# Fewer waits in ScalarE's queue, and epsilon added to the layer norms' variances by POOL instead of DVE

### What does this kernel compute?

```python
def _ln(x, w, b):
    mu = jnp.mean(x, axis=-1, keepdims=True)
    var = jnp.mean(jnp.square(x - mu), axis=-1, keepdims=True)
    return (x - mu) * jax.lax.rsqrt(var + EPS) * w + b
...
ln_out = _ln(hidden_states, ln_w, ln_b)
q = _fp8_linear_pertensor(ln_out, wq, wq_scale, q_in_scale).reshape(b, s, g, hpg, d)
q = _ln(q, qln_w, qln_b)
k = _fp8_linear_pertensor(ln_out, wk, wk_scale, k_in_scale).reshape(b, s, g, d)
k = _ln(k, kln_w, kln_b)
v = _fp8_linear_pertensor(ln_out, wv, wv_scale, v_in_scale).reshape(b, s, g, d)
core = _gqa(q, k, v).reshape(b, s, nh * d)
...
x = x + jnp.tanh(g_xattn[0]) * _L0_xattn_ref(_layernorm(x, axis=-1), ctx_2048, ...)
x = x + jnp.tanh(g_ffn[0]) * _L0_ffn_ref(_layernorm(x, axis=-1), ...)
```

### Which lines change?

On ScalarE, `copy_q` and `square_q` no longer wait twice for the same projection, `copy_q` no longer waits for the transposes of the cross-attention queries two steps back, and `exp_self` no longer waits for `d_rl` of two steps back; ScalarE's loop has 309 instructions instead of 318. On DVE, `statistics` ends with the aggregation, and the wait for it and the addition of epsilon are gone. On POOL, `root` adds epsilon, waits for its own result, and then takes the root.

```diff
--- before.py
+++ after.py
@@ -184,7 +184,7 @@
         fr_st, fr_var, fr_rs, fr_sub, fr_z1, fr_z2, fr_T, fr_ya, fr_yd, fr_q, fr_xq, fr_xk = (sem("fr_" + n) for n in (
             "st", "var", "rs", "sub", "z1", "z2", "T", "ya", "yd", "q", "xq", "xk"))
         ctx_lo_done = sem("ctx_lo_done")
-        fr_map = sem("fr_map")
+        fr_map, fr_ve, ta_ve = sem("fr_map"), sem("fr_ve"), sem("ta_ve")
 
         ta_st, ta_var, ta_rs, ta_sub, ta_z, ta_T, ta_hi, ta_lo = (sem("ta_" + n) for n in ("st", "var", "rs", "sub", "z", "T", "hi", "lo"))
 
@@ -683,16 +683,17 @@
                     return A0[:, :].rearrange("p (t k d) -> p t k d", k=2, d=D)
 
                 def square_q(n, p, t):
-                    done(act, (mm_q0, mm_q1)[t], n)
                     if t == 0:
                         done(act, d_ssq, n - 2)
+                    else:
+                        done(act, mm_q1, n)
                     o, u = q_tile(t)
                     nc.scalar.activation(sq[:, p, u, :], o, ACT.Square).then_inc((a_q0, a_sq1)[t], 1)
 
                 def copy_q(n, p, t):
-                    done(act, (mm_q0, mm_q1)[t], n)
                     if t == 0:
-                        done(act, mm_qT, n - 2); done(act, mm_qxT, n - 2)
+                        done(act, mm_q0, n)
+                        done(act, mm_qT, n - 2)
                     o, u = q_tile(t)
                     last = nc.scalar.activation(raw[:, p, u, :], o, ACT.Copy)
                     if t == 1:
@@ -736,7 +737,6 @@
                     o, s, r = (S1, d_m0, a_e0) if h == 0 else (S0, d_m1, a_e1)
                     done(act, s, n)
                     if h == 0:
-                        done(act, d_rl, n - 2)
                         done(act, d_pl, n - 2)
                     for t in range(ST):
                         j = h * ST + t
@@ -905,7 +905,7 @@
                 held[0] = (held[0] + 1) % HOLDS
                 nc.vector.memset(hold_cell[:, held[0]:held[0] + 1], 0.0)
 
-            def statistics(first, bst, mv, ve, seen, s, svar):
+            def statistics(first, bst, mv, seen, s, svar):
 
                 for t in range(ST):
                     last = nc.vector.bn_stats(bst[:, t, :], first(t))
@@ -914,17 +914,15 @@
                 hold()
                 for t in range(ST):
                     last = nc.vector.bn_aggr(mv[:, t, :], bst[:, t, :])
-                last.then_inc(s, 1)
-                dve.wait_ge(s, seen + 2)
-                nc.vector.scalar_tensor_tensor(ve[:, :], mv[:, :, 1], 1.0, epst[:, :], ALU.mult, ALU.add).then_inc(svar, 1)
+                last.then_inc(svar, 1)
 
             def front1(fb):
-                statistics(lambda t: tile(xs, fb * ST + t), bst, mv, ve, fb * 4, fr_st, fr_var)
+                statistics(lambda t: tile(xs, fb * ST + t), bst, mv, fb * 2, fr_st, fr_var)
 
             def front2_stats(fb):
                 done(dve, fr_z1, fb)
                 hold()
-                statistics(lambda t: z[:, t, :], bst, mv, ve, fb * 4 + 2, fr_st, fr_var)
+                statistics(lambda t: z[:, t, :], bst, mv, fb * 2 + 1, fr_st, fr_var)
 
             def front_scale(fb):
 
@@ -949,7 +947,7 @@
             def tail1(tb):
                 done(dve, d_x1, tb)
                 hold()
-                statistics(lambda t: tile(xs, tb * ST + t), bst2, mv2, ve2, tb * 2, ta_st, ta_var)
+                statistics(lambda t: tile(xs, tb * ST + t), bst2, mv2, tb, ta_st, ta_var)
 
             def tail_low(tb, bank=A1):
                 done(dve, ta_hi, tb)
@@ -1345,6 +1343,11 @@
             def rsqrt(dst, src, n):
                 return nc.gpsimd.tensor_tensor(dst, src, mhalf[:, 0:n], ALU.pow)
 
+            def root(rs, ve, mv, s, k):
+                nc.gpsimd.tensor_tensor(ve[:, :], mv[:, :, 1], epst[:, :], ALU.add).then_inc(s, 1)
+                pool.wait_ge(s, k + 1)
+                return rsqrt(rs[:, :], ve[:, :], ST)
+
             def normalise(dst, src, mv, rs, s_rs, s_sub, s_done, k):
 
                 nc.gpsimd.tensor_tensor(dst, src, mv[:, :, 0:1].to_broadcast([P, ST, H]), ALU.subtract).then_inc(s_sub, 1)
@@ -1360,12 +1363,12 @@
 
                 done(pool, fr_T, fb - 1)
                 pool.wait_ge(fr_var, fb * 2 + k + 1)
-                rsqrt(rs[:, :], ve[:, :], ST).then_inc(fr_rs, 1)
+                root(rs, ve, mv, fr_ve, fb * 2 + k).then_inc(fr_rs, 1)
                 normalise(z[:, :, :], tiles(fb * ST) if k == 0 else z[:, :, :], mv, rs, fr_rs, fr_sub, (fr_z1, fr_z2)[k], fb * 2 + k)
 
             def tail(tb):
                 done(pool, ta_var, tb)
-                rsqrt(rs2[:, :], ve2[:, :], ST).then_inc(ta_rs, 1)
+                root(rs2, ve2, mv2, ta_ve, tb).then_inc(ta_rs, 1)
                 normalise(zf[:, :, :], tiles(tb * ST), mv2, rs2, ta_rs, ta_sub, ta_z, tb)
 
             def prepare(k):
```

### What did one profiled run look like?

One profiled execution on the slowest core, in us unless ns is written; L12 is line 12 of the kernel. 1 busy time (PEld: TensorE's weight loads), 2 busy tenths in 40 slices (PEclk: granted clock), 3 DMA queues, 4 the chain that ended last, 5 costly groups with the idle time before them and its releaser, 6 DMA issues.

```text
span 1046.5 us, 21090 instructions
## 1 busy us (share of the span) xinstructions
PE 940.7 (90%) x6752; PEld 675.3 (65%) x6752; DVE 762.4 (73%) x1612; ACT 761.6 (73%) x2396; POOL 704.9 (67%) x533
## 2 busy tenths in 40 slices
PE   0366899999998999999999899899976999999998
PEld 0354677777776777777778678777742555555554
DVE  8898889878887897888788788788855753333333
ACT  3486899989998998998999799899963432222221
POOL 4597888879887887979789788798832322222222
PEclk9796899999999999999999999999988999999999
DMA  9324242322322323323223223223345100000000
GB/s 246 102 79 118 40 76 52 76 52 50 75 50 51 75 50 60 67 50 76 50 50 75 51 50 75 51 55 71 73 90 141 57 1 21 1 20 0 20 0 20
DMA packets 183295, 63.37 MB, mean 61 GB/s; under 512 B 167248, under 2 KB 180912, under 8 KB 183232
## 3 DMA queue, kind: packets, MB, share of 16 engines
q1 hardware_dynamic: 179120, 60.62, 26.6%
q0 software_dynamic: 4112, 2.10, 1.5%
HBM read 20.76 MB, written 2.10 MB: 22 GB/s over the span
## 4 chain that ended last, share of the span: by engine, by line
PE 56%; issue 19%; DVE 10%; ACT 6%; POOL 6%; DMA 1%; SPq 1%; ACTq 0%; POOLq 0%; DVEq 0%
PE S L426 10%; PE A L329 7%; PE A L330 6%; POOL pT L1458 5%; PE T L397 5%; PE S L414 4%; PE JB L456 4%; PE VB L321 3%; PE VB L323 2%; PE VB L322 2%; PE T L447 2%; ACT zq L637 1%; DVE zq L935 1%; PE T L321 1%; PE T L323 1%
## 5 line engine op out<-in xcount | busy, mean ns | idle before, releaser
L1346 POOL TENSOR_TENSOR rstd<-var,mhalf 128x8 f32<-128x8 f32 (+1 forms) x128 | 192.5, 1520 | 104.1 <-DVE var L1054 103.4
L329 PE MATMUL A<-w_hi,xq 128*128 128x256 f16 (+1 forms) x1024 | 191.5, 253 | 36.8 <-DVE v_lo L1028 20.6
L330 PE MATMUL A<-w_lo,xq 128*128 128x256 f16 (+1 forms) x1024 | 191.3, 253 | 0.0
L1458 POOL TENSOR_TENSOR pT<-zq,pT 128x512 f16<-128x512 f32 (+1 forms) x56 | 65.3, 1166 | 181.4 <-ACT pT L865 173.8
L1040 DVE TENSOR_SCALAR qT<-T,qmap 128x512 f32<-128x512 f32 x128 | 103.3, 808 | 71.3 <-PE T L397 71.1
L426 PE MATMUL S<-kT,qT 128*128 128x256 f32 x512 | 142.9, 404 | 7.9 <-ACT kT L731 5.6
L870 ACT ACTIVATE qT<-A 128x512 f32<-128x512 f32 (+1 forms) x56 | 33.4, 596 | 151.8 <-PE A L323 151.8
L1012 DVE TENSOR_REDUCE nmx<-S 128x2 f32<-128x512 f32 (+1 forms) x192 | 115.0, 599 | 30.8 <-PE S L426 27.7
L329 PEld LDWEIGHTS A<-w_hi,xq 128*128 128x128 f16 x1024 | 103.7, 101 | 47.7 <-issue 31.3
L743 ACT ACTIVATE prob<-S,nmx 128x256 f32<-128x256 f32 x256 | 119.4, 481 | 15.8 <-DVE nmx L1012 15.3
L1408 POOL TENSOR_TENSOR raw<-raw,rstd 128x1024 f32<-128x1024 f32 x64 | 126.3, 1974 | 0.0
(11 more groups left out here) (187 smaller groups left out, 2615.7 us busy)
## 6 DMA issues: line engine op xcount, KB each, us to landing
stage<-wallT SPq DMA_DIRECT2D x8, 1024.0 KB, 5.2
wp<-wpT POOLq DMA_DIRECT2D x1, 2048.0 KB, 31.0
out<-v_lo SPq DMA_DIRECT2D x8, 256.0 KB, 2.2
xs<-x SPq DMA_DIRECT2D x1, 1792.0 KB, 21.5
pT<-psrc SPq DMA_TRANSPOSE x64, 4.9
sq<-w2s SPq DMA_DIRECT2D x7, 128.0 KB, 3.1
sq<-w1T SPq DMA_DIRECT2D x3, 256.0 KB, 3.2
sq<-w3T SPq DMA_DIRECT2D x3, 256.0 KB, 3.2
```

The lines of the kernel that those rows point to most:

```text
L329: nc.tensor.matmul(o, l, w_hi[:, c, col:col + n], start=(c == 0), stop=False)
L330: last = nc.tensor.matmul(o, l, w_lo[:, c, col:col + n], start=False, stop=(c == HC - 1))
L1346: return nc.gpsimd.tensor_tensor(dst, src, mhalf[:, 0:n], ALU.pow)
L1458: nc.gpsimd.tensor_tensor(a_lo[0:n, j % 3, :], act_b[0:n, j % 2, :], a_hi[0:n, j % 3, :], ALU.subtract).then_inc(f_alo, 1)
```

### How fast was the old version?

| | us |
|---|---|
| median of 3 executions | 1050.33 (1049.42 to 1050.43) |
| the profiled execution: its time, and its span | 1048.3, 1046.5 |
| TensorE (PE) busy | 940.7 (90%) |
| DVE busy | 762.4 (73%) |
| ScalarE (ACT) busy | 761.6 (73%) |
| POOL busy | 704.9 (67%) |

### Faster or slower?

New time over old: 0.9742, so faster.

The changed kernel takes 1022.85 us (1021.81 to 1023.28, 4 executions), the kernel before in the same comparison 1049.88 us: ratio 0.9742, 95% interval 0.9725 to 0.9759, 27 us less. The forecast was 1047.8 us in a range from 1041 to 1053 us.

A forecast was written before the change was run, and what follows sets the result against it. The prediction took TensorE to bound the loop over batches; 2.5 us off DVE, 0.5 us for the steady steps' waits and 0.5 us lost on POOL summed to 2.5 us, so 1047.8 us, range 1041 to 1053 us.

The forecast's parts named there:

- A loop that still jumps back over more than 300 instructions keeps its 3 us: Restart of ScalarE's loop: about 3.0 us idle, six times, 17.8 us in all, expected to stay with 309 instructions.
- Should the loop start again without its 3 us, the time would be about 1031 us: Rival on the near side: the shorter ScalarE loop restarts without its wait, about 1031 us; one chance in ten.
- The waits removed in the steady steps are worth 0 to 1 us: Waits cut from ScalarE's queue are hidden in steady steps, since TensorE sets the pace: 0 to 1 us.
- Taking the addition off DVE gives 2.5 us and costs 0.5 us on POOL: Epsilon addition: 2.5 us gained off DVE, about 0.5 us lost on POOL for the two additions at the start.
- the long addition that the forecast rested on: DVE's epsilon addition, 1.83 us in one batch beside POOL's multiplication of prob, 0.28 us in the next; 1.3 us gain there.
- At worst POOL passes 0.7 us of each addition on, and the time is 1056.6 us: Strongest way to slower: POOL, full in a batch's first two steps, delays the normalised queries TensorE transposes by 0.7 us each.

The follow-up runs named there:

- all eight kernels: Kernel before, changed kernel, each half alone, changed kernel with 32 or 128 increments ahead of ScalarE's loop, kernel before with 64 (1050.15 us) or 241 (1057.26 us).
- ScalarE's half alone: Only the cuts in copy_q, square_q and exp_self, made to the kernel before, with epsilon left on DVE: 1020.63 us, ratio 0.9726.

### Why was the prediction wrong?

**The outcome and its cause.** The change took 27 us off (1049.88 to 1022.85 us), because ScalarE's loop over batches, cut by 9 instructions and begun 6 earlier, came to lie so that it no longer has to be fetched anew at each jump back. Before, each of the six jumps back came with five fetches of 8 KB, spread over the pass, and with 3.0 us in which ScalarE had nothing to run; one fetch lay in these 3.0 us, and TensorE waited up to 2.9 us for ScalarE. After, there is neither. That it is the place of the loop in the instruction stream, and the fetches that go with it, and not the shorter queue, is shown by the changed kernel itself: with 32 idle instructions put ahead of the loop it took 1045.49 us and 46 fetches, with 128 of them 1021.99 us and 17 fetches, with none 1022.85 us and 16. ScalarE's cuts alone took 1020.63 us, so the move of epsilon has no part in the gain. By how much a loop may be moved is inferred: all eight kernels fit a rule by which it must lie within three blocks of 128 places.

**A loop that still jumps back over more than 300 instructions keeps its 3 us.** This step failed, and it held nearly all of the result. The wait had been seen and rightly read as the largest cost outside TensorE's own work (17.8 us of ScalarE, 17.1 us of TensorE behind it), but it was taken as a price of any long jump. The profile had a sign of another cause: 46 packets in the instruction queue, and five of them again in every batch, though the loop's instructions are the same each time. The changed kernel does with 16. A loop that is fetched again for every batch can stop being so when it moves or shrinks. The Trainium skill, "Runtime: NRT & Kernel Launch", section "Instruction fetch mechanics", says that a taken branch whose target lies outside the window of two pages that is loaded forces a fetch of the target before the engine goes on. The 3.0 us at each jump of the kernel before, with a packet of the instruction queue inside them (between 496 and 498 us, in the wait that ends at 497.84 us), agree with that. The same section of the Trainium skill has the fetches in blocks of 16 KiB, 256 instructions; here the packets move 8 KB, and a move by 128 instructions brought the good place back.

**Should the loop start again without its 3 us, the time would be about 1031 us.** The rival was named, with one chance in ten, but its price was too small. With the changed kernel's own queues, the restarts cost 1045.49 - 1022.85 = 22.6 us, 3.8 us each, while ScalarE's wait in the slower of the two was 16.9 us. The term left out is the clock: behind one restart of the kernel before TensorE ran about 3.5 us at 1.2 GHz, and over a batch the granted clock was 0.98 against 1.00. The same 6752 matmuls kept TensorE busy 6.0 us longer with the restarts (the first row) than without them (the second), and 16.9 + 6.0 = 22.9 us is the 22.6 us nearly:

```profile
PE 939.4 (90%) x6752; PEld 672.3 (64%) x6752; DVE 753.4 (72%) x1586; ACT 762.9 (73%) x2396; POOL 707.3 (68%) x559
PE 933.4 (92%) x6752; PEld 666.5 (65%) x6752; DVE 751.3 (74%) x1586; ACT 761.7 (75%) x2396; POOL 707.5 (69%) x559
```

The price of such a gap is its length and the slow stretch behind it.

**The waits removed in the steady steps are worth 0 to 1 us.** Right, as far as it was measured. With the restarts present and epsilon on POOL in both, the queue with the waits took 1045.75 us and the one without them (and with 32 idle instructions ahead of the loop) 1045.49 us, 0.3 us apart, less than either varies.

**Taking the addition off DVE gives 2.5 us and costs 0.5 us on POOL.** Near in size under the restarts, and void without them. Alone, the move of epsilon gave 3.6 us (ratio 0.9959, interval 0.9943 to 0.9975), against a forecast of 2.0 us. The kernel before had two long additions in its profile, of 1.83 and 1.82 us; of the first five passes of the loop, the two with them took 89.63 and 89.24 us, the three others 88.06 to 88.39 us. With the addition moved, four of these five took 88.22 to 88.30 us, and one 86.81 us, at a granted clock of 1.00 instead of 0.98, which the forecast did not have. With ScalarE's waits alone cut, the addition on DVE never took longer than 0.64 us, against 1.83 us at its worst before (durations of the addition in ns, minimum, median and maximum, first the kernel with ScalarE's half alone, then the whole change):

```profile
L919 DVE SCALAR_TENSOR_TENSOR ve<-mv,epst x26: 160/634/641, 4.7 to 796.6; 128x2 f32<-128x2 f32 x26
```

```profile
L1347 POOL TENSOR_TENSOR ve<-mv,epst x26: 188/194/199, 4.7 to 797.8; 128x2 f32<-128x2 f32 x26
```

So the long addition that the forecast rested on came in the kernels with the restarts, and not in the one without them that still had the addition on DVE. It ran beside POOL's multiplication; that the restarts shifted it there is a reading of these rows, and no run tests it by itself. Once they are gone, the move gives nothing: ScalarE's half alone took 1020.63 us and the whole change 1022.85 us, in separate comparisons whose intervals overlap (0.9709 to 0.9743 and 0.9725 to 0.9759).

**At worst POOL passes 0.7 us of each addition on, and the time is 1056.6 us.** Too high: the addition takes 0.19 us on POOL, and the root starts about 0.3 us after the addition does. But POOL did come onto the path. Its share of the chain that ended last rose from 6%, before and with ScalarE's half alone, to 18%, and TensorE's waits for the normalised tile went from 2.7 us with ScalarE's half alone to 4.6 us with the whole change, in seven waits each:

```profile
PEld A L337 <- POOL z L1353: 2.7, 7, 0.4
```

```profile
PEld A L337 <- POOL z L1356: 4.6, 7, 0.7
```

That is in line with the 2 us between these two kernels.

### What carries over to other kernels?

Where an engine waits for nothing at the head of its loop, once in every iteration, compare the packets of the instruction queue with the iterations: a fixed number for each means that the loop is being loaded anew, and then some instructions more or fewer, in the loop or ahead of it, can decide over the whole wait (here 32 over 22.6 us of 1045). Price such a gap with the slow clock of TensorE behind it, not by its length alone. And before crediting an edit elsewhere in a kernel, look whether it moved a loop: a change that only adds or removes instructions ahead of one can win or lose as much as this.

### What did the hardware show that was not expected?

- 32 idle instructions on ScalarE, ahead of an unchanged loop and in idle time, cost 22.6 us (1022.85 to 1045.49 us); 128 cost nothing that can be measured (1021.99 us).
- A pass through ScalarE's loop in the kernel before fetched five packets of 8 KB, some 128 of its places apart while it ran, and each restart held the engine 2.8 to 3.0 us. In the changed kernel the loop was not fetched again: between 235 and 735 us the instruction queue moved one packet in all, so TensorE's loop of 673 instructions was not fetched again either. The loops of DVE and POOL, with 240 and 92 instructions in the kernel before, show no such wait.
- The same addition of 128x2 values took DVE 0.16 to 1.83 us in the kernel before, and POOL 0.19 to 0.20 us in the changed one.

* * *

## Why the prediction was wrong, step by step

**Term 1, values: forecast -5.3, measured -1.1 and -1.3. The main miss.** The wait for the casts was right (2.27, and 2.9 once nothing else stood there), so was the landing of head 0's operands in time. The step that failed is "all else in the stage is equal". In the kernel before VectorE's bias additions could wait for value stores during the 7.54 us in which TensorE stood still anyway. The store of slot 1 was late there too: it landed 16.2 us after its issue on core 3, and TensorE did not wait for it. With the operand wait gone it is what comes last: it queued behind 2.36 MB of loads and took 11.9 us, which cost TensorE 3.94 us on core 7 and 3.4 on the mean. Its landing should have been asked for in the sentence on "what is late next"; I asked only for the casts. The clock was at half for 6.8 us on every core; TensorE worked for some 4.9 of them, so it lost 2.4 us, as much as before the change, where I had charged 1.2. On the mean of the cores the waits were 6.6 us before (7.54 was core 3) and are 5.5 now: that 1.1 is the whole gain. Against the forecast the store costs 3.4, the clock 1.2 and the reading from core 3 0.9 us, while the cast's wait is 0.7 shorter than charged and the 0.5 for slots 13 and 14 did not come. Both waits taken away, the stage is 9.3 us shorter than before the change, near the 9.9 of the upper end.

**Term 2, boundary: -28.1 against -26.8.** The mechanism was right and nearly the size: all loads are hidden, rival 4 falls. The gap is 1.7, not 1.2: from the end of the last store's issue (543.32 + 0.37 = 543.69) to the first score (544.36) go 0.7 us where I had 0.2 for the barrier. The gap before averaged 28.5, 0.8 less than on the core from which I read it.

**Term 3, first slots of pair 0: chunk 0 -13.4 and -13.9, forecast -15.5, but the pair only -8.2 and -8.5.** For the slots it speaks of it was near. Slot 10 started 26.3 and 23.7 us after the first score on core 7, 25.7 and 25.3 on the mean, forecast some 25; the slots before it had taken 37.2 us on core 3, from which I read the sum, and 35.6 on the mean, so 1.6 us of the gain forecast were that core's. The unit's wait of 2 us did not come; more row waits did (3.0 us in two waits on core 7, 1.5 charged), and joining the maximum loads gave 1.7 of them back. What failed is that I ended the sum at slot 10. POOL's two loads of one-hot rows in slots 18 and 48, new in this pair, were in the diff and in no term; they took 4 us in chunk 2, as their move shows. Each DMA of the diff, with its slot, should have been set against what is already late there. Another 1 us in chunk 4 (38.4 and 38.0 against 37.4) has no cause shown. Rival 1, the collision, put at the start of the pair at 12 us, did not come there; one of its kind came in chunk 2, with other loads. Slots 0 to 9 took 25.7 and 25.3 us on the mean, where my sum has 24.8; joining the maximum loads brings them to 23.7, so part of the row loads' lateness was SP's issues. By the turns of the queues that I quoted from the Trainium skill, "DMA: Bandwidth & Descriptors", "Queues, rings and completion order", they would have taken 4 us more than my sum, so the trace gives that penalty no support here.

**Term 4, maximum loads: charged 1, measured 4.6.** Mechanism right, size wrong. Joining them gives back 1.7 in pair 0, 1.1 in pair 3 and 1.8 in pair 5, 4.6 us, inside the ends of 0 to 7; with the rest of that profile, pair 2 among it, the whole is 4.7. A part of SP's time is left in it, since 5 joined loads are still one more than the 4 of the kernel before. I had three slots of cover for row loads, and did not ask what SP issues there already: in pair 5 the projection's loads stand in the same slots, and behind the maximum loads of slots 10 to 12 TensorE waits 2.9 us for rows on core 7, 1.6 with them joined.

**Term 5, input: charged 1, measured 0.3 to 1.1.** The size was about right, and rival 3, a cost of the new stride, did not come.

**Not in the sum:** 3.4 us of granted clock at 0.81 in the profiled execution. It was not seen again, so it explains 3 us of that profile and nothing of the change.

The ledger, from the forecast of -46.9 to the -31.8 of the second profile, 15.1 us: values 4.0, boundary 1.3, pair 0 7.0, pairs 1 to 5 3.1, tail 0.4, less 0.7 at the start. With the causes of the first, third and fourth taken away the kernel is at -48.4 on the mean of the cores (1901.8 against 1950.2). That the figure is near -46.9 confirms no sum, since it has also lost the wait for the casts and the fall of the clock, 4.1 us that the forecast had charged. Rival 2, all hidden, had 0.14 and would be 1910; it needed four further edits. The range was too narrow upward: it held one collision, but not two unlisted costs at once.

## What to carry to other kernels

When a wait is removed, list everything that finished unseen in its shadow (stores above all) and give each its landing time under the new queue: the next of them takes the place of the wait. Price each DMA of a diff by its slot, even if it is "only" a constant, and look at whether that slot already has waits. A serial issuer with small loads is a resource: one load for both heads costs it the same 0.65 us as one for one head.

**Exercise directions:** Taking the lines above, repeat exactly those from the line that contains "### What did the" through the line that contains "- 32 idle instructions", and both of those lines as well. Include nothing else.

**Final answer:**
### What did the hardware show that was not expected?

- 32 idle instructions on ScalarE, ahead of an unchanged loop and in idle time, cost 22.6 us (1022.85 to 1045.49 us); 128 cost nothing that can be measured (1021.99 us).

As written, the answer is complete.